Extra Inverted File (Hamming Embedding)
----------------------------------------
ccvInvFileExtraClean.m: clears an inverted file from memory
ccvInvFileExtraCompStats.m: prepares the inverted file for search operations.
ccvInvFileExtraInsert.m: inserts docs in the inverted file
ccvInvFileExtraSearch.m: searches through the inverted file

Kd-Tree
--------
ccvKdtClean.m: clears a Kdt structure from memory
ccvKdtCreate.m: creates a Kdt
ccvKdtKnn.m: performs k-nearest neighbor on the kdt
ccvKdtPoints.m: returns the points that share the same leaves without computing
  distances

K-Nearest Neighbor
-------------------
ccvKnn.m: performs brute force k-NN

Locality Sensitive Hashing
---------------------------
ccvLshBucketId.m: returns the id of the bucket
ccvLshBucketPoints.m: returns the points in a given bucket
ccvLshClean.m: clears an LSH from memory
ccvLshCreate.m: creates an LSH
ccvLshFuncVal.m: returns the values of the hash functions
ccvLshInsert.m: inserts into the LSH
ccvLshKnn.m: performs k-NN
ccvLshLoad.m: loads from a file
ccvLshSave.m: saves to a file
ccvLshSearch.m: returns points in the same bucket without distance computations
ccvLshStats.m: returns stats

ccvNormalize.m: normalizes input points
ccvNorm.m: returns the norm of the input points

ccvRandSeed.m: sets/restores the random seed

COMPILE.m: compiles the mex files

DEMO.m: demo file

+++++++++++++++++++++++++++++++++++++++++++++++++++++++++++++++++++++++++
 INSTALL
+++++++++++++++++++++++++++++++++++++++++++++++++++++++++++++++++++++++++
To install package, unzip the package somewhere:

cd ~
unzip caltech-image-search.zip 
cd ~/caltech-image-search

Then compile the MEX files with Matlab:

matlab&
>> COMPILE

+++++++++++++++++++++++++++++++++++++++++++++++++++++++++++++++++++++++++
 DEMO
+++++++++++++++++++++++++++++++++++++++++++++++++++++++++++++++++++++++++

See the demo file DEMO.m for example usages.

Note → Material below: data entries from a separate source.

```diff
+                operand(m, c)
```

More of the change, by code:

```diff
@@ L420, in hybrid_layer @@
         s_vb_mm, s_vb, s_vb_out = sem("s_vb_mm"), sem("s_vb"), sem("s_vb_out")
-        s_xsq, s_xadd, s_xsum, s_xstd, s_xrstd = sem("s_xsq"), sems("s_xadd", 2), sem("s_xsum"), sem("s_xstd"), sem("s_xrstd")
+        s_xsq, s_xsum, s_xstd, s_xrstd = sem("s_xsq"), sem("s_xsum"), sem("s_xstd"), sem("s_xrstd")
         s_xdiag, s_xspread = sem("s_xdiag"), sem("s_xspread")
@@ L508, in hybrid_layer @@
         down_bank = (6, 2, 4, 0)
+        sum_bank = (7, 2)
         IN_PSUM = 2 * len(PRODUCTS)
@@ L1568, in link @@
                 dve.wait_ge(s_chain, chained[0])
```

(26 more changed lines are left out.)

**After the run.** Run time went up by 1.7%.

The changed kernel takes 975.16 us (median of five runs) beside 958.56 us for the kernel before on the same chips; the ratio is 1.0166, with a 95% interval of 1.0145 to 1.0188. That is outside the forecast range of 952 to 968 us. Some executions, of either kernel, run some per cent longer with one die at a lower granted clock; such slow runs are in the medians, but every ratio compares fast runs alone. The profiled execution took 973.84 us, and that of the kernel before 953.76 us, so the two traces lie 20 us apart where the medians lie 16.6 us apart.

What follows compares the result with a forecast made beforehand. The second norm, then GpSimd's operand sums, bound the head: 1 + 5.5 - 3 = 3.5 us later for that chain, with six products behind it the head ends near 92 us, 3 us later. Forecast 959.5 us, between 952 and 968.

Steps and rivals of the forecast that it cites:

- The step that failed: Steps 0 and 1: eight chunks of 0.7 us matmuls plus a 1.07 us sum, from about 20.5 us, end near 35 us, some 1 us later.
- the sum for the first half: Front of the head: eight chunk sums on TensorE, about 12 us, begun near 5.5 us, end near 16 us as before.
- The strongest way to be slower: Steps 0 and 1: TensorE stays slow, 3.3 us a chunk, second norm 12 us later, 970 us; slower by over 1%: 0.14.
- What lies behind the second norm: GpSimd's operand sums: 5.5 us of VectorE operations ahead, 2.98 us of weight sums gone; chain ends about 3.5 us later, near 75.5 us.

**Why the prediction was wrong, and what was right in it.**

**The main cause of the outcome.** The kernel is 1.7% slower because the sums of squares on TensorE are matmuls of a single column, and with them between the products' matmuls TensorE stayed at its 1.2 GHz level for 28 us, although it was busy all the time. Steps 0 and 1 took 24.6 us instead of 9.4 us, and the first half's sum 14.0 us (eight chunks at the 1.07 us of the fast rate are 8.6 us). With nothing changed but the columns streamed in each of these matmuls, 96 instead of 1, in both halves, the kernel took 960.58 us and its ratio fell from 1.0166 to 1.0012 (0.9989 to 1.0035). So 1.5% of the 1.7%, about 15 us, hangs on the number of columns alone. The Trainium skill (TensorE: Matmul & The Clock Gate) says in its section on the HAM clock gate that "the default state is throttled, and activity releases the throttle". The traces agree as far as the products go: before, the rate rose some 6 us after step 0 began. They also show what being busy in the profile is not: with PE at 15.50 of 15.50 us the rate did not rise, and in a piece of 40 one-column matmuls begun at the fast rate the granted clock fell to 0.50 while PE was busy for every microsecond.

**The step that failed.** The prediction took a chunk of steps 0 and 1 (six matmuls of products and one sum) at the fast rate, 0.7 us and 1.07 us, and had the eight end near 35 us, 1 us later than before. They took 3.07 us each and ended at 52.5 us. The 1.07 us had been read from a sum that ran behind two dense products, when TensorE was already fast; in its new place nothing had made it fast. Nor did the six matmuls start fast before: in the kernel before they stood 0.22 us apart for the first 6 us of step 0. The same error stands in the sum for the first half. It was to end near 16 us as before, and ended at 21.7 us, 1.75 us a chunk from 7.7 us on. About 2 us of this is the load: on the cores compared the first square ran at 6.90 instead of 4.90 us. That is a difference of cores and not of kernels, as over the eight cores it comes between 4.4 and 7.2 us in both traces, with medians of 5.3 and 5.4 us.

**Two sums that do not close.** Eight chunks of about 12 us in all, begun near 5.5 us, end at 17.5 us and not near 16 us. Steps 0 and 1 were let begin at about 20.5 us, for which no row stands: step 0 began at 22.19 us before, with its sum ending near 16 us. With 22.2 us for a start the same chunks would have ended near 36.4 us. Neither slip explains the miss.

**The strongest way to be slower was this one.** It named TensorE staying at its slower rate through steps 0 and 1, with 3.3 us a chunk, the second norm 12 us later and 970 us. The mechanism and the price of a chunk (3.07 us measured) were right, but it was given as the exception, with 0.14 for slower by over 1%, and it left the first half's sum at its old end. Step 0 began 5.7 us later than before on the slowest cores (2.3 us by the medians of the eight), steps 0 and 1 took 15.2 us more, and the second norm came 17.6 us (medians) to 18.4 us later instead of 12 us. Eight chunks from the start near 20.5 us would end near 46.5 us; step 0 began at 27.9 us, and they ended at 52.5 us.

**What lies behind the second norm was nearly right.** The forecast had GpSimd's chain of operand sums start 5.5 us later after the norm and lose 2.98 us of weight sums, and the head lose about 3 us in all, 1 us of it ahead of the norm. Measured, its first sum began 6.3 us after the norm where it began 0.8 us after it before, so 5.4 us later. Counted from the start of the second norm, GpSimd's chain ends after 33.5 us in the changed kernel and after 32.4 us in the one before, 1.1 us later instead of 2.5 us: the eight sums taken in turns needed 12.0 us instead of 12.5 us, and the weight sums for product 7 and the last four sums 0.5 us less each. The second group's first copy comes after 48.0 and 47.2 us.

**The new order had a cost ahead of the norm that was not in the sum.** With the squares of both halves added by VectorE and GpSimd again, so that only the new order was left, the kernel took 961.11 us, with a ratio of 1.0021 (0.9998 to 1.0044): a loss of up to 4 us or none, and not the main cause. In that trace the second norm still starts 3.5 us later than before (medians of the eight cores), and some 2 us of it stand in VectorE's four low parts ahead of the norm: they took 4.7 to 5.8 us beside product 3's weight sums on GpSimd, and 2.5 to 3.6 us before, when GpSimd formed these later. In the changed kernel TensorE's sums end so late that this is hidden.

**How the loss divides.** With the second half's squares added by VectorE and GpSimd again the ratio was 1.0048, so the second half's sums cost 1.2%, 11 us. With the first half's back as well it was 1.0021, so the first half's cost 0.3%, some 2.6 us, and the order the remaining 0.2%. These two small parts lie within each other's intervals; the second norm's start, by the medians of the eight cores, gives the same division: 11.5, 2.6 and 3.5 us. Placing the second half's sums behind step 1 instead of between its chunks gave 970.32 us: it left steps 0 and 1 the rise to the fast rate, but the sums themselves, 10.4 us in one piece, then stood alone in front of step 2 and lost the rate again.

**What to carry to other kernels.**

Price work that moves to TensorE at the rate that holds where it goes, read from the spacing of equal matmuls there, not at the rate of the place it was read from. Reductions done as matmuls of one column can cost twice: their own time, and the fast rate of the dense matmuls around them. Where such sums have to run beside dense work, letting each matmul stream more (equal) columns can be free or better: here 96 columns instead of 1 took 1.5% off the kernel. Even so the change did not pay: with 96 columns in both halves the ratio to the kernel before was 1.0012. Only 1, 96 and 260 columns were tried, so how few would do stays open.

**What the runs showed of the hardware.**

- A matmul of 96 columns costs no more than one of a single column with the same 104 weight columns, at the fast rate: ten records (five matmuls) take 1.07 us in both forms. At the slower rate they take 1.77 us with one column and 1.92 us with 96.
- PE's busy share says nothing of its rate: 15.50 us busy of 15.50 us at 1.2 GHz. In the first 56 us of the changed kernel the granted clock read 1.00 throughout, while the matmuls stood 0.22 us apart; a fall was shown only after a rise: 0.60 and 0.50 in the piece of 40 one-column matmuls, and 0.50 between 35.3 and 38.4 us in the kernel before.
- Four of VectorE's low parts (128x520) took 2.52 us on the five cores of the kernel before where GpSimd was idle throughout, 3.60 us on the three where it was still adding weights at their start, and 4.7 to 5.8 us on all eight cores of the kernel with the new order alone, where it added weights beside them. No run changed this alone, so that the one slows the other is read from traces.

+++++++++++++++++++++++++++++++++++++++++++++++++++++++++++++++++++++++++
 CONTACT
+++++++++++++++++++++++++++++++++++++++++++++++++++++++++++++++++++++++++

Mohamed Aly <malaa at vision d0t caltech d0t edu>

+++++++++++++++++++++++++++++++++++++++++++++++++++++++++++++++++++++++++
 REFERENCE
+++++++++++++++++++++++++++++++++++++++++++++++++++++++++++++++++++++++++

[1] Mohamed Aly, Mario Munich, and Pietro Perona.
Indexing in Large Scale Image Collections: Scaling Properties and Benchmark.
IEEE Workshop on Applications of Computer Vision WACV, January 2011.